Among the entries below, find the lines that hold the word "negh" and report them.

───── Records to process ─────

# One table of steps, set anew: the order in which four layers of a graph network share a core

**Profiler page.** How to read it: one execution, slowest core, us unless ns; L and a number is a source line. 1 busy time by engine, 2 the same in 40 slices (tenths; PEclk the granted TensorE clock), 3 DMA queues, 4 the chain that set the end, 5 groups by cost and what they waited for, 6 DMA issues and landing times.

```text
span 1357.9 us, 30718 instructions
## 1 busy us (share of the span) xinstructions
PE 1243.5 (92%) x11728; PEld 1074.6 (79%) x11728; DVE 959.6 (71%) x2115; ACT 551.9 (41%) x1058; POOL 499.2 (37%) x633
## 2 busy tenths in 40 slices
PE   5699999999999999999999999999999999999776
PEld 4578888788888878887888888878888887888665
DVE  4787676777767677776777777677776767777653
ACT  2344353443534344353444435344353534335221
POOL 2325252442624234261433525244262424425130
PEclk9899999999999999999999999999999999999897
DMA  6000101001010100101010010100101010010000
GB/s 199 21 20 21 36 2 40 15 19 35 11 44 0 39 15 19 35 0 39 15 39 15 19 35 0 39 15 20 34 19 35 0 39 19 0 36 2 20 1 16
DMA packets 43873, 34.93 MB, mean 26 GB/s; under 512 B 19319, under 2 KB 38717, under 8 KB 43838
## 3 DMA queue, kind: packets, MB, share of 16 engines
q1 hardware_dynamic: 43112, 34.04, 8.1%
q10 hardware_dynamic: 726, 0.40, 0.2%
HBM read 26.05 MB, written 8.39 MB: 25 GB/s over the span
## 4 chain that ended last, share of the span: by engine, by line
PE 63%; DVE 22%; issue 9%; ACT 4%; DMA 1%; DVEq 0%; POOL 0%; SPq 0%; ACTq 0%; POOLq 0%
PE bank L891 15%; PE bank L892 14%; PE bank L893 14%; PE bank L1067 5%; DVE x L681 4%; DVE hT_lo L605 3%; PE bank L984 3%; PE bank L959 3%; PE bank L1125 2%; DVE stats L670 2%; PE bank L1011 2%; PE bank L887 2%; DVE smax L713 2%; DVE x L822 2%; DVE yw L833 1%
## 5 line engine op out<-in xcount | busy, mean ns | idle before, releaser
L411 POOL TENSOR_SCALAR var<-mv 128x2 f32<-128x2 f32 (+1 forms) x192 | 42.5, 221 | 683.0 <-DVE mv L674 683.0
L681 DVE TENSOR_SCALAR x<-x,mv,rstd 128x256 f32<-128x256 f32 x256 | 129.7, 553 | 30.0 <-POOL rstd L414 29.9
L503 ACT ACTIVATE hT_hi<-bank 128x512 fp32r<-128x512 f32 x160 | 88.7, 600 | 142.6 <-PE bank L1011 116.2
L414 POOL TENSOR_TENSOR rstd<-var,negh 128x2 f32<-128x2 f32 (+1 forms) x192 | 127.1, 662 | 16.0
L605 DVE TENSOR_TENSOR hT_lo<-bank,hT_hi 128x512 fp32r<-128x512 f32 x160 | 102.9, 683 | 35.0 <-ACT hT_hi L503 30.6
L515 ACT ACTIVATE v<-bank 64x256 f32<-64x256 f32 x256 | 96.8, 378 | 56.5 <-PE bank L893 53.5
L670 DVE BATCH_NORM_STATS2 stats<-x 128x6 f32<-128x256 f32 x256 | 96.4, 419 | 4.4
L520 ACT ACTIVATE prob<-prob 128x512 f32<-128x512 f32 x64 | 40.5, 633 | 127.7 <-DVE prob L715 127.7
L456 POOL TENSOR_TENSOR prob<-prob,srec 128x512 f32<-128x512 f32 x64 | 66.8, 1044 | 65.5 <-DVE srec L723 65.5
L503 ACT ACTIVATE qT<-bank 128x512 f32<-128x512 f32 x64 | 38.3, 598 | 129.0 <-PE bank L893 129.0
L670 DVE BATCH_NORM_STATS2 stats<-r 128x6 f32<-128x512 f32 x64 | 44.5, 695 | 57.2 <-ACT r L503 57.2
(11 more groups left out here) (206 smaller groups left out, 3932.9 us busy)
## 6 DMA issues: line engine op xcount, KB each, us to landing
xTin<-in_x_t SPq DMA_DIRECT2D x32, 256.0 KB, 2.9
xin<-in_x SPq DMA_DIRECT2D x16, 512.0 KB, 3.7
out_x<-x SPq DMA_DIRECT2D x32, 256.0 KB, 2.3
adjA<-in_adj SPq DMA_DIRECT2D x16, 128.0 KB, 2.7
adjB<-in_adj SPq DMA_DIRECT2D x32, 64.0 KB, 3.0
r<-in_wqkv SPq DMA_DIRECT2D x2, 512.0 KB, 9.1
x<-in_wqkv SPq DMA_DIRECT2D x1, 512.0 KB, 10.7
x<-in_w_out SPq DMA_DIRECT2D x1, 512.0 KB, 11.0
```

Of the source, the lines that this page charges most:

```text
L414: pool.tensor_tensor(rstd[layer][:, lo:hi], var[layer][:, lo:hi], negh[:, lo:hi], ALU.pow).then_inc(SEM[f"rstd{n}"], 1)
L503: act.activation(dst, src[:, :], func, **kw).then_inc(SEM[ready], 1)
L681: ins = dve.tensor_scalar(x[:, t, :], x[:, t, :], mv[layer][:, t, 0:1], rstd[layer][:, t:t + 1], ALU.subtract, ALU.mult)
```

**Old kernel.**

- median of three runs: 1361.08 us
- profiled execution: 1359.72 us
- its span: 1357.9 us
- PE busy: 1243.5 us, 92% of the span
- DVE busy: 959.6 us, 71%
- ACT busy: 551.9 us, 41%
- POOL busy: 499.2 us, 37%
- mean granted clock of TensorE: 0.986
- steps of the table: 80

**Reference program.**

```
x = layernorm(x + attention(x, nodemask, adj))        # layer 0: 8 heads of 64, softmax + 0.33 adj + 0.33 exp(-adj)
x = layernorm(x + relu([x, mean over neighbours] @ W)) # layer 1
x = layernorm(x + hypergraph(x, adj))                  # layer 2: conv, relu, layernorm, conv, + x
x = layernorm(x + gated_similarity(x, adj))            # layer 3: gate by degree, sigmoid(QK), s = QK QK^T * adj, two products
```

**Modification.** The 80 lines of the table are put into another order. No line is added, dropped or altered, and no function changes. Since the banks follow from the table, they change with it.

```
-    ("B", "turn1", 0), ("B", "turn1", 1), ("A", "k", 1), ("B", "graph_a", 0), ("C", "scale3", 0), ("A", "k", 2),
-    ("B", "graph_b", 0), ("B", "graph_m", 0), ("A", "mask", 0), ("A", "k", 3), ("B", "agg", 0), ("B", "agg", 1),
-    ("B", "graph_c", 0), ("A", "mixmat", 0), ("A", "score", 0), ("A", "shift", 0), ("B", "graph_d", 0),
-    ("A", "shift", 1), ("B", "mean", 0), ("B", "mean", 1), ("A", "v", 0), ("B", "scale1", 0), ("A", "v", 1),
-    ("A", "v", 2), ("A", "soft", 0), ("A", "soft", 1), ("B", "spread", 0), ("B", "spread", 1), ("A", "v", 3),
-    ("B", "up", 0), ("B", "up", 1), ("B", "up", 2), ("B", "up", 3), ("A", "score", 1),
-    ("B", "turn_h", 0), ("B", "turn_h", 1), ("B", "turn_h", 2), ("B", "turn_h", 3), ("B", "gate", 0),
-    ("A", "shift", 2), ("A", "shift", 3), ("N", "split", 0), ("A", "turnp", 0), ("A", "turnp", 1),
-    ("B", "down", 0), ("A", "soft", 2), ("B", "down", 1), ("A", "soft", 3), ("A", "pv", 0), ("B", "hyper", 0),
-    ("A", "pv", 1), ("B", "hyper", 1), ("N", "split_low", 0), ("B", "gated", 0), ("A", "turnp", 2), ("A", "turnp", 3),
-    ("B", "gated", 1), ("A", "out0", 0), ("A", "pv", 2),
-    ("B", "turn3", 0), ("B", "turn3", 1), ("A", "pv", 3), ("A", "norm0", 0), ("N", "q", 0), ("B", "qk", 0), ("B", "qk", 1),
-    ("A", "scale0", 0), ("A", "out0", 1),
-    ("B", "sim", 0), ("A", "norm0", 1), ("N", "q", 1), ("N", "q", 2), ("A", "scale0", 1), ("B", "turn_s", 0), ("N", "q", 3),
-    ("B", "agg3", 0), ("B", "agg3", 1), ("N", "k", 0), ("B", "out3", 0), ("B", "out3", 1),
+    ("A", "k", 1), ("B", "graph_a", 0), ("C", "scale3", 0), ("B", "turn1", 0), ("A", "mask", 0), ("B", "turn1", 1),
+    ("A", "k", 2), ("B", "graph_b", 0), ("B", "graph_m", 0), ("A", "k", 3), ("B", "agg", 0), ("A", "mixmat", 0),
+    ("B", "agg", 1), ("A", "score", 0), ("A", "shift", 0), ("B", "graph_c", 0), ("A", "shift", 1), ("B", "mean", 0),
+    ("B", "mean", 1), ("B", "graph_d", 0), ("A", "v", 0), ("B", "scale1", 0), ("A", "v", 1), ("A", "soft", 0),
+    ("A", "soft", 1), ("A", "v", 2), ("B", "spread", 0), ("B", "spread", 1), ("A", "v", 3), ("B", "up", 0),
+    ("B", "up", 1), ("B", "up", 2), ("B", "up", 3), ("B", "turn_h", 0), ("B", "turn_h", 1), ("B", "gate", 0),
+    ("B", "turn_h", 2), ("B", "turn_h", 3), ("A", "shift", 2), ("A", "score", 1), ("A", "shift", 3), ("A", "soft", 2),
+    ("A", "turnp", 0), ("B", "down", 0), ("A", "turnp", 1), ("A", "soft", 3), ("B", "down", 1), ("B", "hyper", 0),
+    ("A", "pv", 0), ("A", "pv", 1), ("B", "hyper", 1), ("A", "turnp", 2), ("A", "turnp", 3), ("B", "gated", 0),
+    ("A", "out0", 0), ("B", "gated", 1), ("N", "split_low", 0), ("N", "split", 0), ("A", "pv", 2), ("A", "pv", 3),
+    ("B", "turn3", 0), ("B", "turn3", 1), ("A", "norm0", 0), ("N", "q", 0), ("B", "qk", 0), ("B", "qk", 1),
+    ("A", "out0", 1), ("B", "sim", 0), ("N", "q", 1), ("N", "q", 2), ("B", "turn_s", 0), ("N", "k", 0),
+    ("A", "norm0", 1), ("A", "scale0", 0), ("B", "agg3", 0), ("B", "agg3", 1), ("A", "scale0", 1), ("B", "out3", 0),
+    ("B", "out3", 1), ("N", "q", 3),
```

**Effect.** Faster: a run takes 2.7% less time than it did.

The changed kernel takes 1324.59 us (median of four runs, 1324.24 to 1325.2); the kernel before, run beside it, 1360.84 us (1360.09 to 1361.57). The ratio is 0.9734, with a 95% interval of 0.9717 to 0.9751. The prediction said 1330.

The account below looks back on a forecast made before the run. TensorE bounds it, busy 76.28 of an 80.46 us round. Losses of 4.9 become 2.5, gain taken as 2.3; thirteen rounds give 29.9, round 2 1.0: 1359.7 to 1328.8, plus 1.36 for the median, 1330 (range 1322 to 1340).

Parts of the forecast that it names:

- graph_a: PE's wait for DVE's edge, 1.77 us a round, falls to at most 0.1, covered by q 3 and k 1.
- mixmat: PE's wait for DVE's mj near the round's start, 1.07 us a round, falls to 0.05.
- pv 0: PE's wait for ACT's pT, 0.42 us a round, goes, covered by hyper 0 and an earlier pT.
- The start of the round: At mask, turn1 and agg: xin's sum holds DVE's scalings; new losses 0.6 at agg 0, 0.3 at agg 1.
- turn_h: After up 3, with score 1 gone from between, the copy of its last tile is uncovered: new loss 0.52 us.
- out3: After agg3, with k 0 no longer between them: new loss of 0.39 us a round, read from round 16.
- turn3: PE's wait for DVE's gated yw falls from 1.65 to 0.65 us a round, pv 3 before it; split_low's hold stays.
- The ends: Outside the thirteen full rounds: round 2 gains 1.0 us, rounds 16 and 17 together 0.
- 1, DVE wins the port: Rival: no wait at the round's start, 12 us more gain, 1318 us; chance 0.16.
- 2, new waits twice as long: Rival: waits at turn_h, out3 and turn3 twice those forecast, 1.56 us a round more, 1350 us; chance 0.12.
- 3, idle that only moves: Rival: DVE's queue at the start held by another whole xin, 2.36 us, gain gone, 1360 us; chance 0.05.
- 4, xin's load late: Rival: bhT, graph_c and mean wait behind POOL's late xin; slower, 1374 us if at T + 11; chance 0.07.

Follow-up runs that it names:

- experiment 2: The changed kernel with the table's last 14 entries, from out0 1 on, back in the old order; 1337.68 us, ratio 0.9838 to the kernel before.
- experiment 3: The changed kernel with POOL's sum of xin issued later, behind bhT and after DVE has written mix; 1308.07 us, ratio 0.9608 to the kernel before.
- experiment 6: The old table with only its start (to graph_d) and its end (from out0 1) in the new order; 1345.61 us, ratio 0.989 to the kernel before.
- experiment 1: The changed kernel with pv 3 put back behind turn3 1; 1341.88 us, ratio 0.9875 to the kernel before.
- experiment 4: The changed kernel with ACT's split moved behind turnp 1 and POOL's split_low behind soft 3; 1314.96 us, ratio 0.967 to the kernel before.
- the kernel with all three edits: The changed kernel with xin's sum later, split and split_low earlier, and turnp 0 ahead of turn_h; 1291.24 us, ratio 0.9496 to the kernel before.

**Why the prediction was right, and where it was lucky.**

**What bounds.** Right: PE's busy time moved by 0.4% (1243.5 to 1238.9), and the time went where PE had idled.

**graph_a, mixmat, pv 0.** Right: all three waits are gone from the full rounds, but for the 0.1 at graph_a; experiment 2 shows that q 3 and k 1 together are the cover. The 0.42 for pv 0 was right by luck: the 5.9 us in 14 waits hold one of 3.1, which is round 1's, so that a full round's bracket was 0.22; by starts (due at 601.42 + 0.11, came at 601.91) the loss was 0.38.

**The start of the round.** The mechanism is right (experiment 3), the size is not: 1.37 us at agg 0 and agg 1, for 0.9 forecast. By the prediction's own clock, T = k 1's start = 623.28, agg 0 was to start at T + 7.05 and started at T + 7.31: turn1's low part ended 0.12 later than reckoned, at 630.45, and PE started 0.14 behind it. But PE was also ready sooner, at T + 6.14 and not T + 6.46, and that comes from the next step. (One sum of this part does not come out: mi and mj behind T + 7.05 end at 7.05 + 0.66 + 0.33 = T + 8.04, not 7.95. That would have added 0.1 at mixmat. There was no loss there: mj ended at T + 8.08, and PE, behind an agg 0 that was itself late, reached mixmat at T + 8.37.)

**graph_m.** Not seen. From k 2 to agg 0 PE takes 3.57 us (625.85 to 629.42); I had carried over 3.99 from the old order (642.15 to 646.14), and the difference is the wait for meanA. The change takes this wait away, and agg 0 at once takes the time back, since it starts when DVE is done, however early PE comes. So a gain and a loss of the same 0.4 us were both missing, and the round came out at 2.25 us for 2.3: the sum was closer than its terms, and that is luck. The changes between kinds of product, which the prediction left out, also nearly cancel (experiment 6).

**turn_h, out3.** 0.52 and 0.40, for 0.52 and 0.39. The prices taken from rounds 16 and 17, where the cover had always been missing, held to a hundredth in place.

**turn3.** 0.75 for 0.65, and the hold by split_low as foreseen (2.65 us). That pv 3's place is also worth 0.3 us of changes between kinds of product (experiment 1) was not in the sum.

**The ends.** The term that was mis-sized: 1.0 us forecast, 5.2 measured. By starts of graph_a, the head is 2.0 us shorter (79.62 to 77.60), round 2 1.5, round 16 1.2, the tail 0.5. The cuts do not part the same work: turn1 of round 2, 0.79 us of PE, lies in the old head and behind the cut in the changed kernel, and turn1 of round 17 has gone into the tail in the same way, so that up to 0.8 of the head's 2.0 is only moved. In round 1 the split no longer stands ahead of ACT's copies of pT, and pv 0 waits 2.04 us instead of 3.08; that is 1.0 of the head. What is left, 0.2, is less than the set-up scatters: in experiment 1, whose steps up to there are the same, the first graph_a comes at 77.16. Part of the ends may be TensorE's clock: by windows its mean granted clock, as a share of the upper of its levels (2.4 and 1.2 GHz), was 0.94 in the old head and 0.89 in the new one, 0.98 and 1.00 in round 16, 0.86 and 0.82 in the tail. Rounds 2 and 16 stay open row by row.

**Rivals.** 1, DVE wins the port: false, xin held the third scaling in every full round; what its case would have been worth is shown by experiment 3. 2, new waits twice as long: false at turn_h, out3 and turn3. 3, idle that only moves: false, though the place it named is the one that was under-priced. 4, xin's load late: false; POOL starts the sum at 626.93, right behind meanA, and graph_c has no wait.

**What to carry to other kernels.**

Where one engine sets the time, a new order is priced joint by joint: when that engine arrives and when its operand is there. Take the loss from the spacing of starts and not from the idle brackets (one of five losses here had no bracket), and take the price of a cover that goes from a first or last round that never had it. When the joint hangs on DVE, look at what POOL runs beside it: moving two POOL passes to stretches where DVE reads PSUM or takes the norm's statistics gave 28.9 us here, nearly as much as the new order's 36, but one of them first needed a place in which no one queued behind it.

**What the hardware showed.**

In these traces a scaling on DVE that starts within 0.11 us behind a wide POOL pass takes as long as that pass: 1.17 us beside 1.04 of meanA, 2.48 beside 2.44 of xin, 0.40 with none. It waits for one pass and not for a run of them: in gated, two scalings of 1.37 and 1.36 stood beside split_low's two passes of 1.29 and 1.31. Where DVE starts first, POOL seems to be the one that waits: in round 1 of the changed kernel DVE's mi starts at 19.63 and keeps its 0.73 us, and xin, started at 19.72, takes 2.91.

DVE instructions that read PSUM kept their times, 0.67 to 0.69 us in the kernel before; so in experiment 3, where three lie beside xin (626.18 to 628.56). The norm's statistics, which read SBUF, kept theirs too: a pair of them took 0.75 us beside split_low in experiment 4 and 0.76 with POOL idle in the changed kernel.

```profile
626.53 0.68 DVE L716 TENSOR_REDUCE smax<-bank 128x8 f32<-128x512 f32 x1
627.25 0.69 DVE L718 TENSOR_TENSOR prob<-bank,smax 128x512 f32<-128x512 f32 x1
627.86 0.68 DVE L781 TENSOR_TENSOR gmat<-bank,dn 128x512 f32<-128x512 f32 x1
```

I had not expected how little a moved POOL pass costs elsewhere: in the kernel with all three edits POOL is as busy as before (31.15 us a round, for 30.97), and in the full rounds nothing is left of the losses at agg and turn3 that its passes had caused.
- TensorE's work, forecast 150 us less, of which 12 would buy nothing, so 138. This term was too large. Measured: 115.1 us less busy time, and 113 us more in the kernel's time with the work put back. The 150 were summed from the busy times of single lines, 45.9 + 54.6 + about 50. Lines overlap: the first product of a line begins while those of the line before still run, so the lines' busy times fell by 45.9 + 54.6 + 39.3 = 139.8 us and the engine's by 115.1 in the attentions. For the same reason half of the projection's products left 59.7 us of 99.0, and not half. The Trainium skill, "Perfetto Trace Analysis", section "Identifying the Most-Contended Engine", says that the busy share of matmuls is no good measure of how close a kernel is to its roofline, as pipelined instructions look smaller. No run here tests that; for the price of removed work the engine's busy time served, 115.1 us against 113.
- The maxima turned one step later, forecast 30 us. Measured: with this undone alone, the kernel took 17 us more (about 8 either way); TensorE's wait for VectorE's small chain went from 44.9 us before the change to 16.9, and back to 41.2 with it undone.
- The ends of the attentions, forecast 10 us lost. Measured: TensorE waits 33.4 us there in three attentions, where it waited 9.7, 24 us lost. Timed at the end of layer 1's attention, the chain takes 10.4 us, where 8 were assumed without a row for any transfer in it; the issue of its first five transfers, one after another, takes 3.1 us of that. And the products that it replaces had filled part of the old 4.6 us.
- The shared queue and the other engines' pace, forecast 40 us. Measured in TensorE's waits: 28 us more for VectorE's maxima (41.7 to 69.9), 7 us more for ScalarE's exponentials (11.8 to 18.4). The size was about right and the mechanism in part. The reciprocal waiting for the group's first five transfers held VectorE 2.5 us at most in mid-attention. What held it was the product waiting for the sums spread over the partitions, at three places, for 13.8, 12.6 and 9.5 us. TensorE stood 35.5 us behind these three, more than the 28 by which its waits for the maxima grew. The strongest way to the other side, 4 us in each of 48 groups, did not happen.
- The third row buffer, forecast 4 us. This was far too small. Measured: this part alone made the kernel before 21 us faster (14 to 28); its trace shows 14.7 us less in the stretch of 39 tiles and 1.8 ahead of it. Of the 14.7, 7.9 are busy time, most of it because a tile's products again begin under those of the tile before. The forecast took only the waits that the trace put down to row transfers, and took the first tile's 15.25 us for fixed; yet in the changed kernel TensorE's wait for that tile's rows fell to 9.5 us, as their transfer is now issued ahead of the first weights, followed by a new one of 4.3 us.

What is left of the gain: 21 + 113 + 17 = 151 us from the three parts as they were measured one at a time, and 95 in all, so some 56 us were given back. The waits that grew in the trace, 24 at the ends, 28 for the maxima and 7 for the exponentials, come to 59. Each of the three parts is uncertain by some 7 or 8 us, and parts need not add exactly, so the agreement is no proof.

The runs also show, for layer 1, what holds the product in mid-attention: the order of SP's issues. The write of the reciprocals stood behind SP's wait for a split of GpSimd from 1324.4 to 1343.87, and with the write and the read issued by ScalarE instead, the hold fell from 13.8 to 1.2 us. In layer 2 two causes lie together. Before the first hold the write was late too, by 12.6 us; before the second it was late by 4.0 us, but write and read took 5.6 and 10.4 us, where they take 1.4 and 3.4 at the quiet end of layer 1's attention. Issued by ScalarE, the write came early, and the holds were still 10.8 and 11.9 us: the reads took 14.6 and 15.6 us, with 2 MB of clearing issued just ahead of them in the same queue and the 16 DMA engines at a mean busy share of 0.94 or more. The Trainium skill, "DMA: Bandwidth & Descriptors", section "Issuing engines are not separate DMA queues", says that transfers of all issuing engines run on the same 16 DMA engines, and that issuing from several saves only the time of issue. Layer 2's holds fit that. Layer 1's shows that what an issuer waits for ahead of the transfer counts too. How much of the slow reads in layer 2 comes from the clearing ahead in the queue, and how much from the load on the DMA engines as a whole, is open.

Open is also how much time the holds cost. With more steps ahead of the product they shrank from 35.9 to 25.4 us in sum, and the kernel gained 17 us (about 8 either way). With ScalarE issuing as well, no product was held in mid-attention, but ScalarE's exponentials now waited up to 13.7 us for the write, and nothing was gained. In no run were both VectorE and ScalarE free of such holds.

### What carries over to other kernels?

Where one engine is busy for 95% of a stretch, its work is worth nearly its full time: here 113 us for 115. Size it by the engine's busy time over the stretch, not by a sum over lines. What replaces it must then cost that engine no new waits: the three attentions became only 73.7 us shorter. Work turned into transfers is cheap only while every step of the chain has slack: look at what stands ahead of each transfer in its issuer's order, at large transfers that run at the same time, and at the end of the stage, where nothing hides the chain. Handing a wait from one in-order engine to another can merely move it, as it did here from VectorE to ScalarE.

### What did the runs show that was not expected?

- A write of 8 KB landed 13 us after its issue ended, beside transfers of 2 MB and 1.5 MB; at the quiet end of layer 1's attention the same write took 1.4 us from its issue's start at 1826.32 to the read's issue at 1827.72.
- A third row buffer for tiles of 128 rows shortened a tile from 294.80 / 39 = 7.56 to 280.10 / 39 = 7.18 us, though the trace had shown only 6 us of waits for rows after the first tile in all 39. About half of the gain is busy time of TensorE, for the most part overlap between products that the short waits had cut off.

─────

### Solution to the problem
L414 POOL TENSOR_TENSOR rstd<-var,negh 128x2 f32<-128x2 f32 (+1 forms) x192 | 127.1, 662 | 16.0
L414: pool.tensor_tensor(rstd[layer][:, lo:hi], var[layer][:, lo:hi], negh[:, lo:hi], ALU.pow).then_inc(SEM[f"rstd{n}"], 1)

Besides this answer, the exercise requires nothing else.